What this is leading toward will represent another first, and a sign that the public cloud can not just compete with on-prem, large-scale systems, but possibly exceed them. The real value though is scalability, especially with sharp spikes in demand.

Friedman says that the last several years for market services on the cloud have been based on data distribution, market operation, revenue management, and regulatory systems. But the last element that is also key to functional markets is getting the matching engine piece down. In short, this is the technology that turns an order into a trade.

Nasdaq will be looking to AWS to handle matching engine demands, starting first with US auctions markets. This is a big deal since the financial giant is already the largest marketplace for multi-listed options in the US. Beginning in 2022, Nasdaq will bring the first US options market to bear, all on AWS, and then follow up with more markets as the regulatory and other hurdles are crossed.

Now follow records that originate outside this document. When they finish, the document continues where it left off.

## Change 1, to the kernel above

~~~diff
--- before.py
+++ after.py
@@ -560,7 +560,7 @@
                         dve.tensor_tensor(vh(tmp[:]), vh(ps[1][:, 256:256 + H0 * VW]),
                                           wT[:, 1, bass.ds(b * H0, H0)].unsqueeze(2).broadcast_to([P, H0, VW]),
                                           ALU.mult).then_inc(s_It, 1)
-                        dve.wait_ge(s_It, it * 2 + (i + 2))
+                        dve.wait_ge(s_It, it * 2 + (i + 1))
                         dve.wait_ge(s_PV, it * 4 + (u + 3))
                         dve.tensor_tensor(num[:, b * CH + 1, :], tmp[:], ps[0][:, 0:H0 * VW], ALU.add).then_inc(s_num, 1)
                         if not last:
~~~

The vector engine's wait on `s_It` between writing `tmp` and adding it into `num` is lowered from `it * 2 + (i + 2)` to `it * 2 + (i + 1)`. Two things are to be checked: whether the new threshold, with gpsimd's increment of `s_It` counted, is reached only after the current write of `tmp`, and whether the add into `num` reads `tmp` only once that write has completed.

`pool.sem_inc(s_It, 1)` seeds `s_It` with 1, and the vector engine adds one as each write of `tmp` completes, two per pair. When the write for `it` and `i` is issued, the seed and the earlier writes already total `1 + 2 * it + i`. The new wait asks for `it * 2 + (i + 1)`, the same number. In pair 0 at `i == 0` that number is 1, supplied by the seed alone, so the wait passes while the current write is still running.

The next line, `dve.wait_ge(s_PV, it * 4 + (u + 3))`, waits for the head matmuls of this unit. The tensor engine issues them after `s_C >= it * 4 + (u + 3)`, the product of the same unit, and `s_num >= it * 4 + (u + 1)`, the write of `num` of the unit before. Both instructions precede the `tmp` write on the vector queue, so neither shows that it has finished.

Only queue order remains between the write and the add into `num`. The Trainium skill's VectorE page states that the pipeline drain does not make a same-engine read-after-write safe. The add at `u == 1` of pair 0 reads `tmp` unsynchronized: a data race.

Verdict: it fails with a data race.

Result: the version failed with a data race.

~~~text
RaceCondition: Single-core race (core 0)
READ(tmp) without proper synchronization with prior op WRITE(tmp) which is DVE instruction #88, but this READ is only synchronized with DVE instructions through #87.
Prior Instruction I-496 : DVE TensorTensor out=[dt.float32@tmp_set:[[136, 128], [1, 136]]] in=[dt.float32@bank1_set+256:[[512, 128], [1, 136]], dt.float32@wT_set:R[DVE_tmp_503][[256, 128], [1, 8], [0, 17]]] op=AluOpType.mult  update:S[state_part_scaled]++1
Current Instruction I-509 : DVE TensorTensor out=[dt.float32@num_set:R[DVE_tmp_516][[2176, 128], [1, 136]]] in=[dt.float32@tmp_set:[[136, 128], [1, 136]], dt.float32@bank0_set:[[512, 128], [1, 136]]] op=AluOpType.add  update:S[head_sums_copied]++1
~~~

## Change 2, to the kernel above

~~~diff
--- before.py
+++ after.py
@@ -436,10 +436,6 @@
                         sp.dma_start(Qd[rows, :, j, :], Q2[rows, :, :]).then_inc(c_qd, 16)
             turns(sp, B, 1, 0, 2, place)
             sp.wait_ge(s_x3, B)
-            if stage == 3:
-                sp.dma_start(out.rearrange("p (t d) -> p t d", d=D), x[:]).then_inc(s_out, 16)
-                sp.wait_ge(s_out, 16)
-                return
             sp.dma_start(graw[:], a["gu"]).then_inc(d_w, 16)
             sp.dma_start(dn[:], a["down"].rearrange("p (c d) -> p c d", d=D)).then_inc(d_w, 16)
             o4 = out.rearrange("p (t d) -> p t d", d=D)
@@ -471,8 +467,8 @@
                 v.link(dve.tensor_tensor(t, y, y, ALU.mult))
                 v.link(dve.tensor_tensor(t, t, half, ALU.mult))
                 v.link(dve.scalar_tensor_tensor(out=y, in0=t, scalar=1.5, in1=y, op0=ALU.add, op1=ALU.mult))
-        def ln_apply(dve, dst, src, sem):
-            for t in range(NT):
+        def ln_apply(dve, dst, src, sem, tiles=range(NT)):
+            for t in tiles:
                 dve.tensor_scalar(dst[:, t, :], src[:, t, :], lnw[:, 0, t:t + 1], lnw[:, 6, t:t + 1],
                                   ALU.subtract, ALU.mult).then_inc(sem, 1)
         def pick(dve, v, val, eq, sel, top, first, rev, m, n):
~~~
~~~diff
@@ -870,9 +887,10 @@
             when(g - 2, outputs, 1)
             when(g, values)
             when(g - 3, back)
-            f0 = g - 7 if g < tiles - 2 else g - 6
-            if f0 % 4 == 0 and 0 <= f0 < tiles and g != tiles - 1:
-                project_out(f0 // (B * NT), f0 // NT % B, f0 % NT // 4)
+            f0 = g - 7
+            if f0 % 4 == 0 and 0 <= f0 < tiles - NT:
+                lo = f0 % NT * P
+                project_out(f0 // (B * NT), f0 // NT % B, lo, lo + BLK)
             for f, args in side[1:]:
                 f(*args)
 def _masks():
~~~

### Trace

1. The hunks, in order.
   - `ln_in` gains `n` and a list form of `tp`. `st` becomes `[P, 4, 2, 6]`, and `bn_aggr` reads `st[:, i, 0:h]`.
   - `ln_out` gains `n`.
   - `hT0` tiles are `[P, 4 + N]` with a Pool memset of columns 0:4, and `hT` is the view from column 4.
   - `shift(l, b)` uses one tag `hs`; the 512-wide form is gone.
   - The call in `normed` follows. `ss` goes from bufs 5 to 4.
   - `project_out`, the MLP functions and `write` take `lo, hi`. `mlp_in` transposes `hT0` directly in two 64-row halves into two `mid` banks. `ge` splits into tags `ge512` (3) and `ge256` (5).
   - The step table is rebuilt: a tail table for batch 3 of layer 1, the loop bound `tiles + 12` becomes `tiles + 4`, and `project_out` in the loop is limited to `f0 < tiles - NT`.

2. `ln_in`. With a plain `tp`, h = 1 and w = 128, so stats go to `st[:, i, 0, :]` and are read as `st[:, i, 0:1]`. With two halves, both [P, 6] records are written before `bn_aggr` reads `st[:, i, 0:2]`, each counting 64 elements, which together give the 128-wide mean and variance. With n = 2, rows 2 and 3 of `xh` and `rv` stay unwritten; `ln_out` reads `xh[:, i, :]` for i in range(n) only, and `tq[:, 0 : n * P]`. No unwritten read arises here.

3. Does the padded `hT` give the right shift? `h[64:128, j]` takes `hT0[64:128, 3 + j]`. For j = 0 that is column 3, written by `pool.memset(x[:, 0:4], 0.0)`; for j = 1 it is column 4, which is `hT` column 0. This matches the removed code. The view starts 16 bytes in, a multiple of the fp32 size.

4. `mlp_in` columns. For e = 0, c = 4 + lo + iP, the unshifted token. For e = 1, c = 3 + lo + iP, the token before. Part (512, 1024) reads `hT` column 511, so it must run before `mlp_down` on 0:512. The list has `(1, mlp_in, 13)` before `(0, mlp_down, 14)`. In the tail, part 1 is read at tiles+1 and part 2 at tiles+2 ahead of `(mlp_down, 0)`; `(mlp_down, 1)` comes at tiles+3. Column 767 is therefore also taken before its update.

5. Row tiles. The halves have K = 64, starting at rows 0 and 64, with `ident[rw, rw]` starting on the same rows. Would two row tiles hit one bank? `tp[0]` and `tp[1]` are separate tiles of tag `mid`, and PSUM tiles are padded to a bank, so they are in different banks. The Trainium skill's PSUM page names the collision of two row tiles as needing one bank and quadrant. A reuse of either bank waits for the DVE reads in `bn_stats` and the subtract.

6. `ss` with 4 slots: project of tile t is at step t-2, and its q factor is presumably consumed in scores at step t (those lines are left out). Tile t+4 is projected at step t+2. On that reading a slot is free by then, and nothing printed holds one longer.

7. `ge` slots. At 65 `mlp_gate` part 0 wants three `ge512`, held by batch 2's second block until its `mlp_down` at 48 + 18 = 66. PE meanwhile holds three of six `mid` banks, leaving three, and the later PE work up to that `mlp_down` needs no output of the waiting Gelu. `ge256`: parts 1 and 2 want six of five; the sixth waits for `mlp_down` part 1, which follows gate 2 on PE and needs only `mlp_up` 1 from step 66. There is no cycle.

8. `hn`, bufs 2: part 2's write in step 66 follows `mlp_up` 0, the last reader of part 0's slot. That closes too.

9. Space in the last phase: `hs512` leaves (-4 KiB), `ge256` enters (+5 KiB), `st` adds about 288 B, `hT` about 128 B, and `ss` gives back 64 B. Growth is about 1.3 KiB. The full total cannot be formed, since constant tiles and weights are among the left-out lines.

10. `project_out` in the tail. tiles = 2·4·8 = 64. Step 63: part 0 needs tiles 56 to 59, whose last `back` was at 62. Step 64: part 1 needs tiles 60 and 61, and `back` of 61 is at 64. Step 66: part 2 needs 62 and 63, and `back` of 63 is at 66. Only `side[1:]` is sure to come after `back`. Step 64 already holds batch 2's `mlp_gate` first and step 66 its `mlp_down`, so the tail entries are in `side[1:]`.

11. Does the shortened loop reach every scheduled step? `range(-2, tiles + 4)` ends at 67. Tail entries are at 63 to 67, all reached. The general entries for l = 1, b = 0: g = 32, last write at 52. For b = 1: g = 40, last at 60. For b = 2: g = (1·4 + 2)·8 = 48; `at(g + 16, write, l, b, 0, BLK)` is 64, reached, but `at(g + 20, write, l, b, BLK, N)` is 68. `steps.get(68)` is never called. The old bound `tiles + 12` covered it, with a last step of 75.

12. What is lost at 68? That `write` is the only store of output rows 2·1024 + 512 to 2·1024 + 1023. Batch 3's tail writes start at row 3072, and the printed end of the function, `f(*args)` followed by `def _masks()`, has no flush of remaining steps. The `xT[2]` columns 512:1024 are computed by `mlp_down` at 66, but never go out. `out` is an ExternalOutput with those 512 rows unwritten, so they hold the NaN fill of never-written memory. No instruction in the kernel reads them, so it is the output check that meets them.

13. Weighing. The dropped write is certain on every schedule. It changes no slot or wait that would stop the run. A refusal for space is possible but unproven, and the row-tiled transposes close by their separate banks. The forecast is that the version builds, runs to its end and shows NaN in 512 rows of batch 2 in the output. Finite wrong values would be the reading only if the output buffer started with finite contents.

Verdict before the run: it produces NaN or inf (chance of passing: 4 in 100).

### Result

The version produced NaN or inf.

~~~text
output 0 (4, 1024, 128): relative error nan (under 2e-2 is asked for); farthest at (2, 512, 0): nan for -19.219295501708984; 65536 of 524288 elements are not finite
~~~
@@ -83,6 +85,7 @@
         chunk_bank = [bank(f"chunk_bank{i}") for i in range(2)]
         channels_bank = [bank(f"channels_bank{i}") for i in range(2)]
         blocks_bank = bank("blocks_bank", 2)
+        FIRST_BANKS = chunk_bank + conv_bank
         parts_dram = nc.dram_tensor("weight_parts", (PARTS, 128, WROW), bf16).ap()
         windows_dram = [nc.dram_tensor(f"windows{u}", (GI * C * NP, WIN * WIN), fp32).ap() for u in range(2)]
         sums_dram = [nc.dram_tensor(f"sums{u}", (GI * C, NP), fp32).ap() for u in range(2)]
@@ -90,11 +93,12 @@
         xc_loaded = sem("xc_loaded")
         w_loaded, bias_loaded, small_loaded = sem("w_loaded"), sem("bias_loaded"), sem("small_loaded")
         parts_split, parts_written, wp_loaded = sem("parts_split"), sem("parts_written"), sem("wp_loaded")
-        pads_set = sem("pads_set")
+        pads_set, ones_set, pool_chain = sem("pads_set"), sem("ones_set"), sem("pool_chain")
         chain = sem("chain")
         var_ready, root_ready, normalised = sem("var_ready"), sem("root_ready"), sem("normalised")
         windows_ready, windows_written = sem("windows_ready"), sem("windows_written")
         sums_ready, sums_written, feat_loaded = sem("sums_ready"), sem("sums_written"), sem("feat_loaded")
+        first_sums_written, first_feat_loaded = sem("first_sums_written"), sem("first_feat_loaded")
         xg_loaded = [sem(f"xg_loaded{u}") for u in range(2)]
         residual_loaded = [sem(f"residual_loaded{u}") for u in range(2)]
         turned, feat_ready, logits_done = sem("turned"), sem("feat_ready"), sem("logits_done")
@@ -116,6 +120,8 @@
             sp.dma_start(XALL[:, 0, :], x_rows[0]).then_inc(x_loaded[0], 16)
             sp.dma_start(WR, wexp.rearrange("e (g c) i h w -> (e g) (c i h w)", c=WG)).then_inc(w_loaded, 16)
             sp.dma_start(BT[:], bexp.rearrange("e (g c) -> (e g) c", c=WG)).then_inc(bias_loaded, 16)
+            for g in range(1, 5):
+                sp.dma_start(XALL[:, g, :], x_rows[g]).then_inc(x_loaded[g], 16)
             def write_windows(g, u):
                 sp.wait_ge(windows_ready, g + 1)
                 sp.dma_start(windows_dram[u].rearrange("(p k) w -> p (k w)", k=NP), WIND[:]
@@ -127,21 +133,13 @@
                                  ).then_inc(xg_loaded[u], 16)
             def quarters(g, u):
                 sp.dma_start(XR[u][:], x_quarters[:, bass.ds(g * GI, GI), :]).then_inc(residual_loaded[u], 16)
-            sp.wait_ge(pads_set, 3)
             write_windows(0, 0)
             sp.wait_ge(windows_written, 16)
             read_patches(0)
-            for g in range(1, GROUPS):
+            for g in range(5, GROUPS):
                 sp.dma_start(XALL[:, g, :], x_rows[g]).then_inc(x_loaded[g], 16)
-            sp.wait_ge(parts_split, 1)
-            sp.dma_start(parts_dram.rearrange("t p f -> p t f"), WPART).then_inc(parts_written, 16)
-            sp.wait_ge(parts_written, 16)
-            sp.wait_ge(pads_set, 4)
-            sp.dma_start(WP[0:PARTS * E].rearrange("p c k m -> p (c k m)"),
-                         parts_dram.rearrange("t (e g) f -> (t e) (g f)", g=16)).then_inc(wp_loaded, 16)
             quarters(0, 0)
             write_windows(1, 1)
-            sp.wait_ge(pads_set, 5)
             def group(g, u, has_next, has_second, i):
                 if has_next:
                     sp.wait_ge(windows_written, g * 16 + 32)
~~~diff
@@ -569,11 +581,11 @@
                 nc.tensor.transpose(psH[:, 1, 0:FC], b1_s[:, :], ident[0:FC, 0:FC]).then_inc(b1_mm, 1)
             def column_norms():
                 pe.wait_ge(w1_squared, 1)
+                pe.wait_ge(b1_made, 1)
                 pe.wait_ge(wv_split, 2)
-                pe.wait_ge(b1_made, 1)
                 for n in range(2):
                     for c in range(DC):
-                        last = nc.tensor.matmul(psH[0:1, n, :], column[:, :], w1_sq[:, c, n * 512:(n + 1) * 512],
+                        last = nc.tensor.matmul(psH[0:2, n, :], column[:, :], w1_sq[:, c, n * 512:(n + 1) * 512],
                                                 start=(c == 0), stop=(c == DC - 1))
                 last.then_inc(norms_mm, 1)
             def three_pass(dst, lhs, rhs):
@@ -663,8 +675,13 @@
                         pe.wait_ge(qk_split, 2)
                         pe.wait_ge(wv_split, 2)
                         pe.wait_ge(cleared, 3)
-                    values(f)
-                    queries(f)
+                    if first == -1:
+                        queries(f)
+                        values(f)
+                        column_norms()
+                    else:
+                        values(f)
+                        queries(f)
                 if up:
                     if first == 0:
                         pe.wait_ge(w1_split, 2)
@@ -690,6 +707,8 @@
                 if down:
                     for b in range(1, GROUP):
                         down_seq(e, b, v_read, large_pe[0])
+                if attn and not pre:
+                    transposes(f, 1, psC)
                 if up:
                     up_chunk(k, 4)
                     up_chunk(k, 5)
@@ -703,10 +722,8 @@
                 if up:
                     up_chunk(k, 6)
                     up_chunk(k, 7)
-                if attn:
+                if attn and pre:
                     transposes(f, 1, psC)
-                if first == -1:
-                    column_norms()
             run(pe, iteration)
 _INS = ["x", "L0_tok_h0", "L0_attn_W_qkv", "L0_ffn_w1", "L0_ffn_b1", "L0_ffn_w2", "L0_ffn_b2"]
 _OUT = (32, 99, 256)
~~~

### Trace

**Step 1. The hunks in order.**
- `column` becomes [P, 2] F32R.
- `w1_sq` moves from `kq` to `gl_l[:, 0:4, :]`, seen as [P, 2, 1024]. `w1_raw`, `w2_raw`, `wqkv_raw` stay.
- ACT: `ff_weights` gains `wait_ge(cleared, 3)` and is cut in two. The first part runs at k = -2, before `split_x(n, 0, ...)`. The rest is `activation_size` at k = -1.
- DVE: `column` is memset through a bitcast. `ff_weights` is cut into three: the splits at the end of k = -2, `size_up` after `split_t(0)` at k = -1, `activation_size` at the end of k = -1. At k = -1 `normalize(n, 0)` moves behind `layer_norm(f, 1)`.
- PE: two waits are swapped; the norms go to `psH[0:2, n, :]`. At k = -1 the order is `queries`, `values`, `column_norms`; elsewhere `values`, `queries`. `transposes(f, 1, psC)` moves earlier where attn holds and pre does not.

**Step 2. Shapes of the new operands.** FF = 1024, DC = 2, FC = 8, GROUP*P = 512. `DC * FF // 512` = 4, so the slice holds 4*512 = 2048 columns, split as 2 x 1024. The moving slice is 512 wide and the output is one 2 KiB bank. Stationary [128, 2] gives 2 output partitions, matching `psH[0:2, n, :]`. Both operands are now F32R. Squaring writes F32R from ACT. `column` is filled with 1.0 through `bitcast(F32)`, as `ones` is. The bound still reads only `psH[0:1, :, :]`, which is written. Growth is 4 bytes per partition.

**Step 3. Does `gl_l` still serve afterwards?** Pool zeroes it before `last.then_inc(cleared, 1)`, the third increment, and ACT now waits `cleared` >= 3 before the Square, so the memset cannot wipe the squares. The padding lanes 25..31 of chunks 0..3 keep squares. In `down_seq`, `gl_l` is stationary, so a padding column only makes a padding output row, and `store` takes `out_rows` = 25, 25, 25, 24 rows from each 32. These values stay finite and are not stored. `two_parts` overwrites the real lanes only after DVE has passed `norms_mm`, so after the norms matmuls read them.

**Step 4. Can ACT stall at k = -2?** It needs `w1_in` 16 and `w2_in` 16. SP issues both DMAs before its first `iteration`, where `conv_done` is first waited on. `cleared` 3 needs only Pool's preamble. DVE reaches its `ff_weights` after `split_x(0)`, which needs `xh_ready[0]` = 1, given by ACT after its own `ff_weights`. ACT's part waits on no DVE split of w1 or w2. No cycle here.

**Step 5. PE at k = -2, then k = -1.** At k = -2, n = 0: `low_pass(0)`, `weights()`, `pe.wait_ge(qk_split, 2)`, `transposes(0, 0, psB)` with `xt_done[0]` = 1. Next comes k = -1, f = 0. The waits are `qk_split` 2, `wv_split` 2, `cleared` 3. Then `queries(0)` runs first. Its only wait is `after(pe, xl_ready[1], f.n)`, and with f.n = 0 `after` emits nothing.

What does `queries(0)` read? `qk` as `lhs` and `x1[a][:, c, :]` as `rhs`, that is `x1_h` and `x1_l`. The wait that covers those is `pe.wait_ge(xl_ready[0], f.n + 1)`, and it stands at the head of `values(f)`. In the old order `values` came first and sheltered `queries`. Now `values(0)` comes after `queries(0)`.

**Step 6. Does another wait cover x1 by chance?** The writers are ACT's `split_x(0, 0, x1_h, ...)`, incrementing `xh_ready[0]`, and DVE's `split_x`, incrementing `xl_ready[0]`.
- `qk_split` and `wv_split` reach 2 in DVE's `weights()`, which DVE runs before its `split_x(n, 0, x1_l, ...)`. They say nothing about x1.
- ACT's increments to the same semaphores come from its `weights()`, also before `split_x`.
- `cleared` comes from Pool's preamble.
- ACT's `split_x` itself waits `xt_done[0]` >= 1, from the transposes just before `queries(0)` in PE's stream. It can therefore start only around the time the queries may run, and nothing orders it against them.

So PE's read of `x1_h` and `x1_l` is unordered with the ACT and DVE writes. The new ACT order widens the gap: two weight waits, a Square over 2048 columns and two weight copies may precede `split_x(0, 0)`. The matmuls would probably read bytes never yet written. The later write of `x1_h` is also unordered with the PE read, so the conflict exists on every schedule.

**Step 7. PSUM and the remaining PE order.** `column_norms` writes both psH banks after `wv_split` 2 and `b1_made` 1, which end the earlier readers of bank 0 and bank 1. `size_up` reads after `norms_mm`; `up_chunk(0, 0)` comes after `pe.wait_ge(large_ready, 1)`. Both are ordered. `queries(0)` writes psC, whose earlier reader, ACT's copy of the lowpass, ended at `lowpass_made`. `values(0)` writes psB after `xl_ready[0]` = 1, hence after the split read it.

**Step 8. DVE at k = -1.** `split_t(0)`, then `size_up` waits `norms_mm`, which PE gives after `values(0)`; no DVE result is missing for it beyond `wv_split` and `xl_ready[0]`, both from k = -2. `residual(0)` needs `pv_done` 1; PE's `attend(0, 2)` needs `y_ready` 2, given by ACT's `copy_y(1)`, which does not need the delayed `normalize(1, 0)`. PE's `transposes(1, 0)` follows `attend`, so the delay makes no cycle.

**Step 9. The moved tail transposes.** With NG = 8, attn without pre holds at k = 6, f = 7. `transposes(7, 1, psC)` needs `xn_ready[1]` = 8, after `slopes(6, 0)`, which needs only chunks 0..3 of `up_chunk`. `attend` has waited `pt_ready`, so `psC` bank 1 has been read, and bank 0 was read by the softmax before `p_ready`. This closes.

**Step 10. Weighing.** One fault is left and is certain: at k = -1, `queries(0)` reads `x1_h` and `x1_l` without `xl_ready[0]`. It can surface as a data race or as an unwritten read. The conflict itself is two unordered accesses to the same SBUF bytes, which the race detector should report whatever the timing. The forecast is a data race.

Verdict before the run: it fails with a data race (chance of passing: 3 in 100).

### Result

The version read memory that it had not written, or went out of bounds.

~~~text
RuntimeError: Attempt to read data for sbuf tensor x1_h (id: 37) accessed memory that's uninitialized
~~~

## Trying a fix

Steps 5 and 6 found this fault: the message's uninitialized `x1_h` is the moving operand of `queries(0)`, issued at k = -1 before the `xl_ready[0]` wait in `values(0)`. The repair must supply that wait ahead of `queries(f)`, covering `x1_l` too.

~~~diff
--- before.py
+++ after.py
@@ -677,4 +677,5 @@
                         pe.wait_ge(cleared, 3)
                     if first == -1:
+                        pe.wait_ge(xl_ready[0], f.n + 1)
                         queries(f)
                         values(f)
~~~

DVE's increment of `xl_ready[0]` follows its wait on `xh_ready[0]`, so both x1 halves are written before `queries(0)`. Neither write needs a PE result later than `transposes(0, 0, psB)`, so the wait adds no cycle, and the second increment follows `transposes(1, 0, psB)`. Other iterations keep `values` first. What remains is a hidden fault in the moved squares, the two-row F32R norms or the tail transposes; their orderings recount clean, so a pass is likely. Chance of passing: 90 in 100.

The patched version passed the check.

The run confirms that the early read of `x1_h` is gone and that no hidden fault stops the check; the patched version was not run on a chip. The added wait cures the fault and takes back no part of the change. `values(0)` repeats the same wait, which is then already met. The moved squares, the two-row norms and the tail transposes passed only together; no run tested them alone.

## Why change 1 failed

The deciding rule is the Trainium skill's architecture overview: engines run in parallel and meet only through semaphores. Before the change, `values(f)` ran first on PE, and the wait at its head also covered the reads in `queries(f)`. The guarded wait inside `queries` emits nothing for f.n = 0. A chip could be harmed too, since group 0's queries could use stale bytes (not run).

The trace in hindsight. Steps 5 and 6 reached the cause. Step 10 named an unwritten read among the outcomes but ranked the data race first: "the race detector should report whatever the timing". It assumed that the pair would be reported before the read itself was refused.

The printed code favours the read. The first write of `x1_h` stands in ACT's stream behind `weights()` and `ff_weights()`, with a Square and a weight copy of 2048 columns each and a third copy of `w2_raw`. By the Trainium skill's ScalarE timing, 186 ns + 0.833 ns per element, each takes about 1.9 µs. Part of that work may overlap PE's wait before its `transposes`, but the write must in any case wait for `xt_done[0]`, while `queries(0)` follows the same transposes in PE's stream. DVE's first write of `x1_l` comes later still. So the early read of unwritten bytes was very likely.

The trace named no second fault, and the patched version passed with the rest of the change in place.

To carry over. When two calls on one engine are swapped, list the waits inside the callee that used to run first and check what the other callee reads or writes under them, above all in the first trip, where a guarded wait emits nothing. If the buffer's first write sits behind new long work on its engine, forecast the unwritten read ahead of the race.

Friedman adds the goal is to create a cloud center within the Nasdaq footprint to allow for a transition into the cloud for now, but they are setting the stage for something more widely-encompassing and beyond just Nasdaq.

“We are already engaged to deploy cloud-based trading and clearing, and as we consider the largest and most complex exchange clients with similar latency and scale needs, the steps we take with our own will standardize the market for them as we transform the backbone of the economy.”